SCIE 614
Emotions: Motivation and Development

William Arsenso  

Additional information regarding:

a) required books, where to get them, and when to read them by
b) the written response papers

a) There are 3 required books - Emotional Intelligence by D. Goleman
Destructive Emotions by D. Goleman
Understanding Emotions by K. Oatley & J. Jenkins

All 3 books will be available at Broad Street Books (Wesleyan’s book store) or they can be ordered on the web (e.g., Amazon.com). As described below, you are expected to finish both Goleman books by June 6th. The third book, Understanding Emotions, should be read before the first day of class (June 13th), except for chapters 10 & 12, which we will skip. Understanding Emotions is a textbook and you will need to read it smaller chunks (a maximum of 2 chapters a night) or it will all just merge together.

This is a lot of work before class! But there’s no other way to pack a real class into a single week unless you’ve done the readings before.

b) Details about the response papers -

Two written assignments are due before class meets: a five page response paper on Goleman’s Emotional Intelligence is due Monday, May 30, 2005, and a five page response paper on Goleman’s Destructive Emotions is due Monday, June 6, 2005. You can email your response papers to me as attachments at warsenio@wesleyan.edu or mail them to me (2 day “express” mail please) at 335 Ridge Rd., Middletown CT 06457. I will get brief feedback to you ASAP, so please include an email address and/or your regular address.

Keep the following (from the GLSP Catalog) in mind as you write each response paper:

In his first book, Emotional Intelligence, Goleman summarizes research on how differences in children’s understanding and expression of emotions affect both their social and cognitive abilities. Destructive Emotions describes an extended seminar in which the Dalai Lama and a small group of prominent emotion researchers met and exchanged views about the nature and optimal functioning of emotions.

These books were chosen because they should help to frame two key issues that we will address during our week together. The first issue involves the difference between emotional intelligence and the intelligence of emotions. Much recent research begins with an evolutionary model of emotions that emphasizes the adaptive, functional role of emotions for human communication and motivation. As one prominent researcher put it, “emotions contain the wisdom of the ages.” In this view, emotions are seen as intelligent adaptations for addressing recurring biological and psychological challenges. In contrast with this normative account of emotions, the focus on emotional intelligence emphasizes individual differences in how people understand and control emotions. A second issue is how emotions, if they are supposedly adaptive, could then be involved in so many forms of psychological maladjustment, ranging from depression, to anxiety disorders, and behavior problems.

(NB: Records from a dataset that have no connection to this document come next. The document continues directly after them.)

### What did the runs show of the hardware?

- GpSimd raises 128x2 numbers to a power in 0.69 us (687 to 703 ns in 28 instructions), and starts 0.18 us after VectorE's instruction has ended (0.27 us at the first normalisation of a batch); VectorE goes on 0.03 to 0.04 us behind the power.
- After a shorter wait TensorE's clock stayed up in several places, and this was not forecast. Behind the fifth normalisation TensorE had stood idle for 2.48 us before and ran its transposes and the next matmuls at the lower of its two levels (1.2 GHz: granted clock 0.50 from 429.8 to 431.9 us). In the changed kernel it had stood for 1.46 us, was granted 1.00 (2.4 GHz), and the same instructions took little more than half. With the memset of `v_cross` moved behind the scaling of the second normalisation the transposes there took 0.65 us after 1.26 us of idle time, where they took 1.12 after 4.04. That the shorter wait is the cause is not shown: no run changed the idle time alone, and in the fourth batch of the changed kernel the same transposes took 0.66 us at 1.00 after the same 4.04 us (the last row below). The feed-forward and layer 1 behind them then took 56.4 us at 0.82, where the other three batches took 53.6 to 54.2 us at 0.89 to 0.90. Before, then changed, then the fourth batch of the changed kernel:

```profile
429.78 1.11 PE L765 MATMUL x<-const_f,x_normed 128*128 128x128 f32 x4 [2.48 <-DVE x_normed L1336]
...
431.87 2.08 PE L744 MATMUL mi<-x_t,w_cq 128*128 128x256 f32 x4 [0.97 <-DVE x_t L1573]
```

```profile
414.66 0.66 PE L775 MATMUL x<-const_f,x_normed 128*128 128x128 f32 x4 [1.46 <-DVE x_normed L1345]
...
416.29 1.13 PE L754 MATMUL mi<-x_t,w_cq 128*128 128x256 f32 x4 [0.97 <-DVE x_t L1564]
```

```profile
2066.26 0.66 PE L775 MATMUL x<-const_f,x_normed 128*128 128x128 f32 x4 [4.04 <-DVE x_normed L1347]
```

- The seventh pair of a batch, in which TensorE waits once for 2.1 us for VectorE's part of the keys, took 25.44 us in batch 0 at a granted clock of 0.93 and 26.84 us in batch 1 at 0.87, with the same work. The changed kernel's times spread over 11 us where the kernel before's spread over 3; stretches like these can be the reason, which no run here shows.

So what does all this mean for your response papers? All I want to see is that you’ve read each book, gotten the main “message” (what was the book about in broad terms?), and any questions, comments, objections, etc., that emerged during your reading. The review part of your paper shouldn’t go longer than 3 double spaced pages, and your comments no more than 2 pages. Your comments can be in “bullet form” (i.e., a list), but they don’t have to.

Grading for these 2 short papers (but not the final paper) will be pass/fail. The goal is to stimulate our thinking and conversation over the first day or two of the class.